Stored entries
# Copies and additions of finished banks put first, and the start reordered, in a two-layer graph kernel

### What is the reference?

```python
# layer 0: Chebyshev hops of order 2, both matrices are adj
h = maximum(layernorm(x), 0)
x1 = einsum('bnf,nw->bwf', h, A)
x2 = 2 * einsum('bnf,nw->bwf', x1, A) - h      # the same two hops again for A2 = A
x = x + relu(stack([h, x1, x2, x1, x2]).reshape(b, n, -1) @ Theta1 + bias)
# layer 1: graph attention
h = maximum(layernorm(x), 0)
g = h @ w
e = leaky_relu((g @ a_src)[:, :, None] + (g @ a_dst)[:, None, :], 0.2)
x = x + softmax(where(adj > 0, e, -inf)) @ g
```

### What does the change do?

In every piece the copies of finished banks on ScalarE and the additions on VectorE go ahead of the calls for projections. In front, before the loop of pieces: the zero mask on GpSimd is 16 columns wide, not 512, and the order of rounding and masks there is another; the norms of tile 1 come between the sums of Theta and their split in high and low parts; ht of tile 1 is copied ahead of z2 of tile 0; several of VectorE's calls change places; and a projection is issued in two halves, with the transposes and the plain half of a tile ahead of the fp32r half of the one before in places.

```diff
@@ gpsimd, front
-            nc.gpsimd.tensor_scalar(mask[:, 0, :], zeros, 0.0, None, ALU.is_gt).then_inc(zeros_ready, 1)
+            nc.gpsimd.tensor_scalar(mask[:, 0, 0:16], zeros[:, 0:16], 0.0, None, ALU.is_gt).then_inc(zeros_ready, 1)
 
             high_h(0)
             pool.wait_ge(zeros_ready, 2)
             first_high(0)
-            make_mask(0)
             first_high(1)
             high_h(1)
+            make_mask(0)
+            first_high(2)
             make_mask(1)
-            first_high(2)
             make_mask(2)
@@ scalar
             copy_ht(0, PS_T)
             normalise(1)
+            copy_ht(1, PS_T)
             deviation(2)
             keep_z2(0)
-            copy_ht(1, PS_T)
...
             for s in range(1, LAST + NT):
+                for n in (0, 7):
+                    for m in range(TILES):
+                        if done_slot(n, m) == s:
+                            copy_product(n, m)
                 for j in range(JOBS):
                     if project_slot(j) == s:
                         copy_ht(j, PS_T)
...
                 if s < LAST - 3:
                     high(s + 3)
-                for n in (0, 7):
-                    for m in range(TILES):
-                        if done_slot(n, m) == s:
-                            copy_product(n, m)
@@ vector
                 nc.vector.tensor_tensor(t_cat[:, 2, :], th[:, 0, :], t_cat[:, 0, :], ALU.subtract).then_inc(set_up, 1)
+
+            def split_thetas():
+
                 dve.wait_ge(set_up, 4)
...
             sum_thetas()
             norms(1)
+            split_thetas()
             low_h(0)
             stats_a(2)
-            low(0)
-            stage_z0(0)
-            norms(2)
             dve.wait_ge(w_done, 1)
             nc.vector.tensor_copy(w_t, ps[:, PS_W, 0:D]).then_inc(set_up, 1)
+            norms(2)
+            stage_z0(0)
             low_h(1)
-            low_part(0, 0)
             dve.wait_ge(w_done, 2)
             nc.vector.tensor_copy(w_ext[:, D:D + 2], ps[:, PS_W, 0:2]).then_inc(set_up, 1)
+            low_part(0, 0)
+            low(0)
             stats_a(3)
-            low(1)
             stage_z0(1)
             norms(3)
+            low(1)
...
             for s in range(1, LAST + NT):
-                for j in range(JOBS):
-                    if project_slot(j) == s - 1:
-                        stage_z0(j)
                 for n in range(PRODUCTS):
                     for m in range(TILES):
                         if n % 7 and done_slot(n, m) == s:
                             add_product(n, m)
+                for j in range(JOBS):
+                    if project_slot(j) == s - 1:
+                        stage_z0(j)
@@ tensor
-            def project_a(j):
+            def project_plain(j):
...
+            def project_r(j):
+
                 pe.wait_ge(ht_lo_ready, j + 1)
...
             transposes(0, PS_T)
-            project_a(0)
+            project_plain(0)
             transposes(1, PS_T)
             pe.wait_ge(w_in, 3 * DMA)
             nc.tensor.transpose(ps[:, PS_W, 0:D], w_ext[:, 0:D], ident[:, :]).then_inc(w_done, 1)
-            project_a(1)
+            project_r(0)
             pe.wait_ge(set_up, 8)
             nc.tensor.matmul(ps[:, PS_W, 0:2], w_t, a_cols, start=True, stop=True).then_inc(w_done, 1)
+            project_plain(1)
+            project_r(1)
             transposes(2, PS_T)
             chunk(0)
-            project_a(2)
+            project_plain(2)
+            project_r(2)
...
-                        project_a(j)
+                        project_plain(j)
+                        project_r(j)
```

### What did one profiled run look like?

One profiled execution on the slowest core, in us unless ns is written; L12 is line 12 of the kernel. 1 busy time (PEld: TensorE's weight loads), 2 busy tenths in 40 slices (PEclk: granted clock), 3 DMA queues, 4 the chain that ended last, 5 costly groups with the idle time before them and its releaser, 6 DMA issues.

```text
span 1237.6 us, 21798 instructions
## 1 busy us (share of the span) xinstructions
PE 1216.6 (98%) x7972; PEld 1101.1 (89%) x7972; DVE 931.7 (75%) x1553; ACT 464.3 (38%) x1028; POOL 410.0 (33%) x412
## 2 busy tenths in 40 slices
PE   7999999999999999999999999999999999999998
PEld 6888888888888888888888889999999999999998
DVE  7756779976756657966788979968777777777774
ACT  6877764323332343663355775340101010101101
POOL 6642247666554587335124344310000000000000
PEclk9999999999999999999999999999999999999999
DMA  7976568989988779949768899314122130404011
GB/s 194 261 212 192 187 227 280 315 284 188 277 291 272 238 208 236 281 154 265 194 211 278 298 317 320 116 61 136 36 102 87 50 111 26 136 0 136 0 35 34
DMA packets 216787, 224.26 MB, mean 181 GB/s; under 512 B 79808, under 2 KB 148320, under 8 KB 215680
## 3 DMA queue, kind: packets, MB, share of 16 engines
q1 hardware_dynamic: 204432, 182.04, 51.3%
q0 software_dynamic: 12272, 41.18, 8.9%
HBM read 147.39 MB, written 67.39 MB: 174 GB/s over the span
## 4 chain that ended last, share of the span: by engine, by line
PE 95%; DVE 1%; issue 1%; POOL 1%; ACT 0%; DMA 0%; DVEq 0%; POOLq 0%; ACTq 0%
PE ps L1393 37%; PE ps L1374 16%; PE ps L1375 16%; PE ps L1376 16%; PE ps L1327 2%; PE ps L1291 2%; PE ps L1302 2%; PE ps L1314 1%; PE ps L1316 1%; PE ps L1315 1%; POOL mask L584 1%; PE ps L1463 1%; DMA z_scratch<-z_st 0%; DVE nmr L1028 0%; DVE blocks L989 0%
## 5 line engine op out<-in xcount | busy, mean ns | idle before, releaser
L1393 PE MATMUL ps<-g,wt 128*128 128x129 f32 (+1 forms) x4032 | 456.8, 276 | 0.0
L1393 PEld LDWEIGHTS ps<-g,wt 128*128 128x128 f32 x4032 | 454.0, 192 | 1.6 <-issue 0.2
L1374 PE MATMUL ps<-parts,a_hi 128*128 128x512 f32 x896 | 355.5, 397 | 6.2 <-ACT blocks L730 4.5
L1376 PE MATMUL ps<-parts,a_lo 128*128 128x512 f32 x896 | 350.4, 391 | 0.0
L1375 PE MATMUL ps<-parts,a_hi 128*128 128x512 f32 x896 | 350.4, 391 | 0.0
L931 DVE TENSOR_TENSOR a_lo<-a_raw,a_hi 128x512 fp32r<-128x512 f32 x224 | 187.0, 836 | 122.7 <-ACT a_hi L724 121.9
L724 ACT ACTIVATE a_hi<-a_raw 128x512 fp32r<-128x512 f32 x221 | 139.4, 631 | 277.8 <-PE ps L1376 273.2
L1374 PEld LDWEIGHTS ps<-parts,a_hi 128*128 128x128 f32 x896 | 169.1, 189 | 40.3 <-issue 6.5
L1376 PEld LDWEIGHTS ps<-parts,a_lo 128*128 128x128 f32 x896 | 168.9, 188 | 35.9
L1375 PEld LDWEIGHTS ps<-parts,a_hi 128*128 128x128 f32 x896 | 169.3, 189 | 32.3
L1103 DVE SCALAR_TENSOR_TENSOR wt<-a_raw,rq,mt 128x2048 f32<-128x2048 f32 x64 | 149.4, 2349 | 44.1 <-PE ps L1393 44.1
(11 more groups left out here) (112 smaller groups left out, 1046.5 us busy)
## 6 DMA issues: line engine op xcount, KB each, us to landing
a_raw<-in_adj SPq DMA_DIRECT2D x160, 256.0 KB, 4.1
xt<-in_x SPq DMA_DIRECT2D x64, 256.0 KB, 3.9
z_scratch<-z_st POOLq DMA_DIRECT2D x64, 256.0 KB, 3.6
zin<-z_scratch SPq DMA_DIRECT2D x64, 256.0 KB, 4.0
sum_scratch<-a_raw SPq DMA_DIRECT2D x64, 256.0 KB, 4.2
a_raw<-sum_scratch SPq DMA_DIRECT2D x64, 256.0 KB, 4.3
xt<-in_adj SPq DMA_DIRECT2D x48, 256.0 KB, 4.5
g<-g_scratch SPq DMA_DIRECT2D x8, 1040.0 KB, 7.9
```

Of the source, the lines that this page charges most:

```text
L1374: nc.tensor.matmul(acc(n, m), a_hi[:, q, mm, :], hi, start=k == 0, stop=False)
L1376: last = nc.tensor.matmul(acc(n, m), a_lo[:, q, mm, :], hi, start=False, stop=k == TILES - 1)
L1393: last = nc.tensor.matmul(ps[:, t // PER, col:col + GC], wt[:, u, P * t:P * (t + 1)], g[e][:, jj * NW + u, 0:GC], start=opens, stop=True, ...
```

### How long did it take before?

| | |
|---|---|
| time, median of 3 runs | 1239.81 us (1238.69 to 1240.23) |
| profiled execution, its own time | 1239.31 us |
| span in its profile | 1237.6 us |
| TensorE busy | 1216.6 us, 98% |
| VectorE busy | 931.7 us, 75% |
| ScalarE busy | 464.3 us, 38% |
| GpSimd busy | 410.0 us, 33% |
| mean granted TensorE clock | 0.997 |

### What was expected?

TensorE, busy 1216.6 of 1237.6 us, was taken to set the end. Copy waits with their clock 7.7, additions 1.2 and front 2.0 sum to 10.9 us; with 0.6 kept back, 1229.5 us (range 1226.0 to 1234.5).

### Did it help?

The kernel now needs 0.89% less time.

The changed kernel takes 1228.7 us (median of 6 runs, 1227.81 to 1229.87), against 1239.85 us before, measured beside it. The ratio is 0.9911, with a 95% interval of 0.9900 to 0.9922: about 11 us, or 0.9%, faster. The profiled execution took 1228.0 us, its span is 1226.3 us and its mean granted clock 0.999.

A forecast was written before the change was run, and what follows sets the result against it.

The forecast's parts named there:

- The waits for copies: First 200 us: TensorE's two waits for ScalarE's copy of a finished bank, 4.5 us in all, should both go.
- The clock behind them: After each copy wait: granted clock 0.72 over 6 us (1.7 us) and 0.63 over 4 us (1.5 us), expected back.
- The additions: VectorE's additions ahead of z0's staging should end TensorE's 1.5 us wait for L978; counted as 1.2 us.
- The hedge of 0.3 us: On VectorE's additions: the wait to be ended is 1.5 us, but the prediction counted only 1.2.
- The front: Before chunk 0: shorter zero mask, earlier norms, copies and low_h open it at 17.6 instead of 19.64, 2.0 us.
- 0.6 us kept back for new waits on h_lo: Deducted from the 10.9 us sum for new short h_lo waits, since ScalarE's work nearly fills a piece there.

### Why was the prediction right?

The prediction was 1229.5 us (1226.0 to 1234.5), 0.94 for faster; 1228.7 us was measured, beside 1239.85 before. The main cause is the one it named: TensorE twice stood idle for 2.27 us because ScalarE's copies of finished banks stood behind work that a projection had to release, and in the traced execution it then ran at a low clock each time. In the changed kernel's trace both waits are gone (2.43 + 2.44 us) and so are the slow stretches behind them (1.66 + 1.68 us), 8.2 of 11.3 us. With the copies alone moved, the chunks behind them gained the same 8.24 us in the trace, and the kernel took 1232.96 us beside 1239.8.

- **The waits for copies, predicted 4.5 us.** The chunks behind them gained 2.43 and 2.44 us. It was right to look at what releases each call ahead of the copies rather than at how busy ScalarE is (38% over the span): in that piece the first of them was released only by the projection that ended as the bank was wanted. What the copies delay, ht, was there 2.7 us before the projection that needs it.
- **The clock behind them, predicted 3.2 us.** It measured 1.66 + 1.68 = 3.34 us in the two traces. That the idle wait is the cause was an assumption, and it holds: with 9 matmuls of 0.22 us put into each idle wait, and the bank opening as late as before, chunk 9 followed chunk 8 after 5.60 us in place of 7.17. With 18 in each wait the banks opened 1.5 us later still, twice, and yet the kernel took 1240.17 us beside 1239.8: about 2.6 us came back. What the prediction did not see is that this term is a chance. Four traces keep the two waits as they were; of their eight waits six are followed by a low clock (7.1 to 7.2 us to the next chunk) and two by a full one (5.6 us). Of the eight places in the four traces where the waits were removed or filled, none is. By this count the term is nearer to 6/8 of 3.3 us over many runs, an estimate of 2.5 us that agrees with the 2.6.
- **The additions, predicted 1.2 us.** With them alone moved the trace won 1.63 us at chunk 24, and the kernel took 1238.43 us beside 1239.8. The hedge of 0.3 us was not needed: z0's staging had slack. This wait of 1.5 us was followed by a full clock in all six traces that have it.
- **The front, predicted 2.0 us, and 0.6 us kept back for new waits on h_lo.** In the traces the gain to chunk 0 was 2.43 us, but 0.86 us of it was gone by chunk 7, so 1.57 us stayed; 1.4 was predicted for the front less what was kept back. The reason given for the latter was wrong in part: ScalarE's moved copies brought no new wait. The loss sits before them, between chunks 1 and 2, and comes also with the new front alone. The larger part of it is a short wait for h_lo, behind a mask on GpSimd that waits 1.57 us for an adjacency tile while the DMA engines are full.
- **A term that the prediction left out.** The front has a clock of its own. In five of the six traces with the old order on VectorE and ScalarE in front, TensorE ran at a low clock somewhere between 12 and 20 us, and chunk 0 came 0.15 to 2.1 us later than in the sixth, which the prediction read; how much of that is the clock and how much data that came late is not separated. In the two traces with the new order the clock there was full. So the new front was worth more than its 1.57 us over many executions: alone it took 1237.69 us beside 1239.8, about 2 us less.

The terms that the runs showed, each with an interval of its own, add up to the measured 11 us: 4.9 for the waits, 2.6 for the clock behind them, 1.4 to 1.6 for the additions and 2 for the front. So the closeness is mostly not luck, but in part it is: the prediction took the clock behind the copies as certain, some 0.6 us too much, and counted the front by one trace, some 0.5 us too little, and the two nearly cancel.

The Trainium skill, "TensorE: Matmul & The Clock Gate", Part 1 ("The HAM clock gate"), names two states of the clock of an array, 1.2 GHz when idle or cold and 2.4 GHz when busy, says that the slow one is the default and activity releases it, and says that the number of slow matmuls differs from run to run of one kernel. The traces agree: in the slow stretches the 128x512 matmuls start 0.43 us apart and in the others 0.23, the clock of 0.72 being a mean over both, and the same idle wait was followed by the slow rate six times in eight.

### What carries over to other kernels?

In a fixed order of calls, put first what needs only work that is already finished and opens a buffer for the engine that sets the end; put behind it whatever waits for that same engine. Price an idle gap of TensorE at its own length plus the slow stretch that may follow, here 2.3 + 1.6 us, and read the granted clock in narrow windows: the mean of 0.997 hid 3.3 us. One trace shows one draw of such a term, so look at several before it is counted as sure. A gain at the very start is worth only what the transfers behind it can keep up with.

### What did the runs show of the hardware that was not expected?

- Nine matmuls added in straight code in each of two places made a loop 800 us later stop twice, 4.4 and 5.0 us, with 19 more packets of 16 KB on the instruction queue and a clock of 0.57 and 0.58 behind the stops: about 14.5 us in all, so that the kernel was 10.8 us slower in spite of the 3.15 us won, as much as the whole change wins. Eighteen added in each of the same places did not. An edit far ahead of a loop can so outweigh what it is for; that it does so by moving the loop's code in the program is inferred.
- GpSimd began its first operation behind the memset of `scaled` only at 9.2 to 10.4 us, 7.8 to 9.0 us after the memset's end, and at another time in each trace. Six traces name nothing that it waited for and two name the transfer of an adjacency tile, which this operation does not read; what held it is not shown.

*PROBLEM TO SOLVE:* What number of lines in the records contain the word "right"? Answer with that number alone.

*EXERCISE ANSWER:* 2